WIMBLEDON, ENGLAND - JULY 05:  Andy Roddick of USA looks despondent as Roger Federer of Switzerland celebrates with the trophy during the men's singles final match on Day Thirteen of the Wimbledon Lawn Tennis Championships at the All England Lawn Tennis and Croquet Club on July 5, 2009 in London, England. Federer won 5-7, 7-6, 7-6, 3-6, 16-14.  (Photo by Julian Finney/Getty Images)

It what was one of the most memorable and entertaining finals in the history of Wimbledon.  Roger Federer collected a record 15th Grand Slam title and defeated American Andy Roddick 16-14 in the fifth set, the longest match (in terms of games) in the history of probably the most established Grand Slam tournament. 

Yes, both players went all out.  Yes, they fought hard and dug deep.  Yes, the better tennis player prevailed. 

However, I am quite frustrated by the media’s sympathy for Andy Roddick.

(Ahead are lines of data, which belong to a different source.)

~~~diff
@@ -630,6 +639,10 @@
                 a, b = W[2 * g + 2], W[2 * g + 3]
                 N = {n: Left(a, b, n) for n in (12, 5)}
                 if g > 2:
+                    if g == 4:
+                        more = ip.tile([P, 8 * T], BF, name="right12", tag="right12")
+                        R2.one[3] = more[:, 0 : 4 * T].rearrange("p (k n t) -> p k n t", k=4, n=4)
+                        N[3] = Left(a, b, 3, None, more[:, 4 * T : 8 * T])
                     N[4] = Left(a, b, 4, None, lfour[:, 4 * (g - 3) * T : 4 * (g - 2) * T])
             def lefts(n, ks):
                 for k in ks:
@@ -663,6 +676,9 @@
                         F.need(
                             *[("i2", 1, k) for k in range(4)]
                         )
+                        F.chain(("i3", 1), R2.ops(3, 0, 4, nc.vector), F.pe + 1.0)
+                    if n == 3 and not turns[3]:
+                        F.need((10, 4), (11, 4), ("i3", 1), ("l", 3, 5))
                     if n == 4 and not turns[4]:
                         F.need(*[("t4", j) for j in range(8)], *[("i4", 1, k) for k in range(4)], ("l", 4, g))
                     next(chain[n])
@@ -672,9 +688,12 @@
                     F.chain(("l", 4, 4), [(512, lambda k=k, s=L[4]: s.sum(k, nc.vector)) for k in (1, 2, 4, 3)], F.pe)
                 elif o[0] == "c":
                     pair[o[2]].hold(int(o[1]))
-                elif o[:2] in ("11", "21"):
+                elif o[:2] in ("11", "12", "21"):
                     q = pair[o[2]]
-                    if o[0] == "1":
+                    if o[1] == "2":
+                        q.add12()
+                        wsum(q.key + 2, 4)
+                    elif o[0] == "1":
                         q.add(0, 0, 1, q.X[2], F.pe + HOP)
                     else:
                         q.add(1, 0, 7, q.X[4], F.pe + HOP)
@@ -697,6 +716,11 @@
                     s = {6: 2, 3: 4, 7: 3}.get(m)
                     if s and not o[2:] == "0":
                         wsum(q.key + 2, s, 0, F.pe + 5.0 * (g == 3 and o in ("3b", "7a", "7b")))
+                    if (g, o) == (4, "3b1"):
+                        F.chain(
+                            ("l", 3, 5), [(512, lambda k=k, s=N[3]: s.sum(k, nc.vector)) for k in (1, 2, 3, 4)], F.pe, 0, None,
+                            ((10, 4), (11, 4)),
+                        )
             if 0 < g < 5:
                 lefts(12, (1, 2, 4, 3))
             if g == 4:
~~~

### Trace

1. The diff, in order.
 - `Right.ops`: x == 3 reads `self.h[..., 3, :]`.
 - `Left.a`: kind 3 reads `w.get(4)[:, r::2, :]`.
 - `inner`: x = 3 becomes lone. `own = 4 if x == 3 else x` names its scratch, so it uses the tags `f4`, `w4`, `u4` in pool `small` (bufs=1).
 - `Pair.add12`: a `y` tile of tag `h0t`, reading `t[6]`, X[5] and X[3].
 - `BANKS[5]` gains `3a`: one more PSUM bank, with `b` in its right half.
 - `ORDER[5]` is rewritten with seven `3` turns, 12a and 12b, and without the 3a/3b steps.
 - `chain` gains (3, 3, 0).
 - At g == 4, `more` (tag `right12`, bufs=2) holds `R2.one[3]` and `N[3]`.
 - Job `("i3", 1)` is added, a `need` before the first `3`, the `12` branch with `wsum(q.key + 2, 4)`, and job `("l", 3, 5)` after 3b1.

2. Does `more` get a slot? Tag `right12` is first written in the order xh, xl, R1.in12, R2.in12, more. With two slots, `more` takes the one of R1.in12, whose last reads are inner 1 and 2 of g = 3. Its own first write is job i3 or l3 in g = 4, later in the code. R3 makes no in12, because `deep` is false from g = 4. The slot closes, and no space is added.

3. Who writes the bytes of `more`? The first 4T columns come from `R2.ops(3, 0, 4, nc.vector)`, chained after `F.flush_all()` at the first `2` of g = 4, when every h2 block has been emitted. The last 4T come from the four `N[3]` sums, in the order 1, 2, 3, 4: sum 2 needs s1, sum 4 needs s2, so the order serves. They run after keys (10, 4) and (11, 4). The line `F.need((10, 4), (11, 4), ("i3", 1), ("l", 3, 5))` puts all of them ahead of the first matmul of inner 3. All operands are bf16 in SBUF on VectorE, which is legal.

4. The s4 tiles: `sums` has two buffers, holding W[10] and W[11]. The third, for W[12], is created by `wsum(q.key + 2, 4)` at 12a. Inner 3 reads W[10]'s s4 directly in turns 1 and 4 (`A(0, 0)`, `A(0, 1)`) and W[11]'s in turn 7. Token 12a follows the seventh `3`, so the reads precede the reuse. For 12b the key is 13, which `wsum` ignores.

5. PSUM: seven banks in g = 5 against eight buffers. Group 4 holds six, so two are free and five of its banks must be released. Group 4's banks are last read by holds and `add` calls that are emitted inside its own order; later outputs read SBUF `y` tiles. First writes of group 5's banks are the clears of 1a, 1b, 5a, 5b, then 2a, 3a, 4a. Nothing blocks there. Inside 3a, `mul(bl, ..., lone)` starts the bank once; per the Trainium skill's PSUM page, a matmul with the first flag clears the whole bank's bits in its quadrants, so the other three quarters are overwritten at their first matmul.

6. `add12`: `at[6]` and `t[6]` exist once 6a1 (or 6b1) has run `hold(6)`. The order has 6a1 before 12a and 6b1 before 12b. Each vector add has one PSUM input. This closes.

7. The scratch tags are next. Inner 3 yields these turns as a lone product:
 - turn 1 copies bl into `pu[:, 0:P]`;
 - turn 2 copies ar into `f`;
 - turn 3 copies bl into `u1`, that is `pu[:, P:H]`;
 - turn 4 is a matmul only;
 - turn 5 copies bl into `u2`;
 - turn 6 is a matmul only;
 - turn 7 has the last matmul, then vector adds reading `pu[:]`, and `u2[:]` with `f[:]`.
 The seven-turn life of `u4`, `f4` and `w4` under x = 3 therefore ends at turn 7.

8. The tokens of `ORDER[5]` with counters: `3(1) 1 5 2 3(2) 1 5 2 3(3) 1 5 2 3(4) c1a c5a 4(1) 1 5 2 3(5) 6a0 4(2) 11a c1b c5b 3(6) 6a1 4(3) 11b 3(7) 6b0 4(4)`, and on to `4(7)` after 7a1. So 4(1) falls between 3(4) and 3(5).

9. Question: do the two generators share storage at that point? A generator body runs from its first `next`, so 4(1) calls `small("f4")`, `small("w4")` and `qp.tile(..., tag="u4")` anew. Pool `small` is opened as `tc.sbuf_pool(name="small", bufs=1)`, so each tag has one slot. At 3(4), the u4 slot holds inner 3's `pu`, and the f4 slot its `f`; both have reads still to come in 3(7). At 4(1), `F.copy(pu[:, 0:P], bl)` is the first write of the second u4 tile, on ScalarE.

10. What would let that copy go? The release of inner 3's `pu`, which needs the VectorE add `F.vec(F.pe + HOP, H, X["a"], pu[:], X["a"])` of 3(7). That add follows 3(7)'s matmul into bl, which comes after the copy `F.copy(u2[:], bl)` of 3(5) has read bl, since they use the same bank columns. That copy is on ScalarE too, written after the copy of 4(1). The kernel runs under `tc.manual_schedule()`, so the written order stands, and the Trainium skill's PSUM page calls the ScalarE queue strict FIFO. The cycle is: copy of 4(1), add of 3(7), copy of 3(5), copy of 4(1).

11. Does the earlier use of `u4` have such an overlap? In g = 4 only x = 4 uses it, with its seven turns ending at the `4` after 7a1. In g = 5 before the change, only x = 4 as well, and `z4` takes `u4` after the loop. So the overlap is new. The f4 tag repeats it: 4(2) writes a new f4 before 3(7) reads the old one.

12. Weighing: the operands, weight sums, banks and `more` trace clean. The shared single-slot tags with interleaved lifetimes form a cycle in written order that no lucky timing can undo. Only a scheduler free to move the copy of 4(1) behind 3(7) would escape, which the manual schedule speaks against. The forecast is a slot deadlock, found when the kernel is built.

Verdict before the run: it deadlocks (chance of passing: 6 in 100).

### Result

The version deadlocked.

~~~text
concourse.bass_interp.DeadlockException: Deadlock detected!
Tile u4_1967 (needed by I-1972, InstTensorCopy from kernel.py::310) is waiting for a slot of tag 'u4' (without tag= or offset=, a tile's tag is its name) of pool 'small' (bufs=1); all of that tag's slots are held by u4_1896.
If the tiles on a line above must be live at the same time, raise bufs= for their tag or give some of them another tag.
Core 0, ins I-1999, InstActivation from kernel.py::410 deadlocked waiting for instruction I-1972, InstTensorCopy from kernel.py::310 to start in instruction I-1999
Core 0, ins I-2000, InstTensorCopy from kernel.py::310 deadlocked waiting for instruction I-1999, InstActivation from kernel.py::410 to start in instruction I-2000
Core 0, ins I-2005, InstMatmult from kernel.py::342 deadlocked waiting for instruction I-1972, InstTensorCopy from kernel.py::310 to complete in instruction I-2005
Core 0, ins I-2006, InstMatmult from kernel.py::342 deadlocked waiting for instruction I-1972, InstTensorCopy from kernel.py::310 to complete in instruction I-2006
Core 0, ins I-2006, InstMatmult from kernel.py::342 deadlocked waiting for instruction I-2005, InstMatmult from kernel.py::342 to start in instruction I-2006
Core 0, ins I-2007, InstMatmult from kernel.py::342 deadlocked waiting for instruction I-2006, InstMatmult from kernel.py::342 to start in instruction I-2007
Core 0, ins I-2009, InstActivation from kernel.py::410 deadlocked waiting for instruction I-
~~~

Pick a media outlet and listen to all their “experts” as they talk at length about how hard Andy Roddick played.  “He played the match of his life.”  “Just keep your head up, Andy, you will be remembered as someone who was part of something great.”  “No shame in second place in a match like that Andy, we feel for you, stay positive.” 

Well, I am no “expert” but I have something to say to Andy and it’s probably not what you would think.

Andy: Did you play well?  Yes, you played great. 

Did you lose to the best tennis player in history?  Yeah, probably.  Are there positives? Sure, you only dropped serve once and made countless backhand passes you were able to conjure up, but that’s not what this is about.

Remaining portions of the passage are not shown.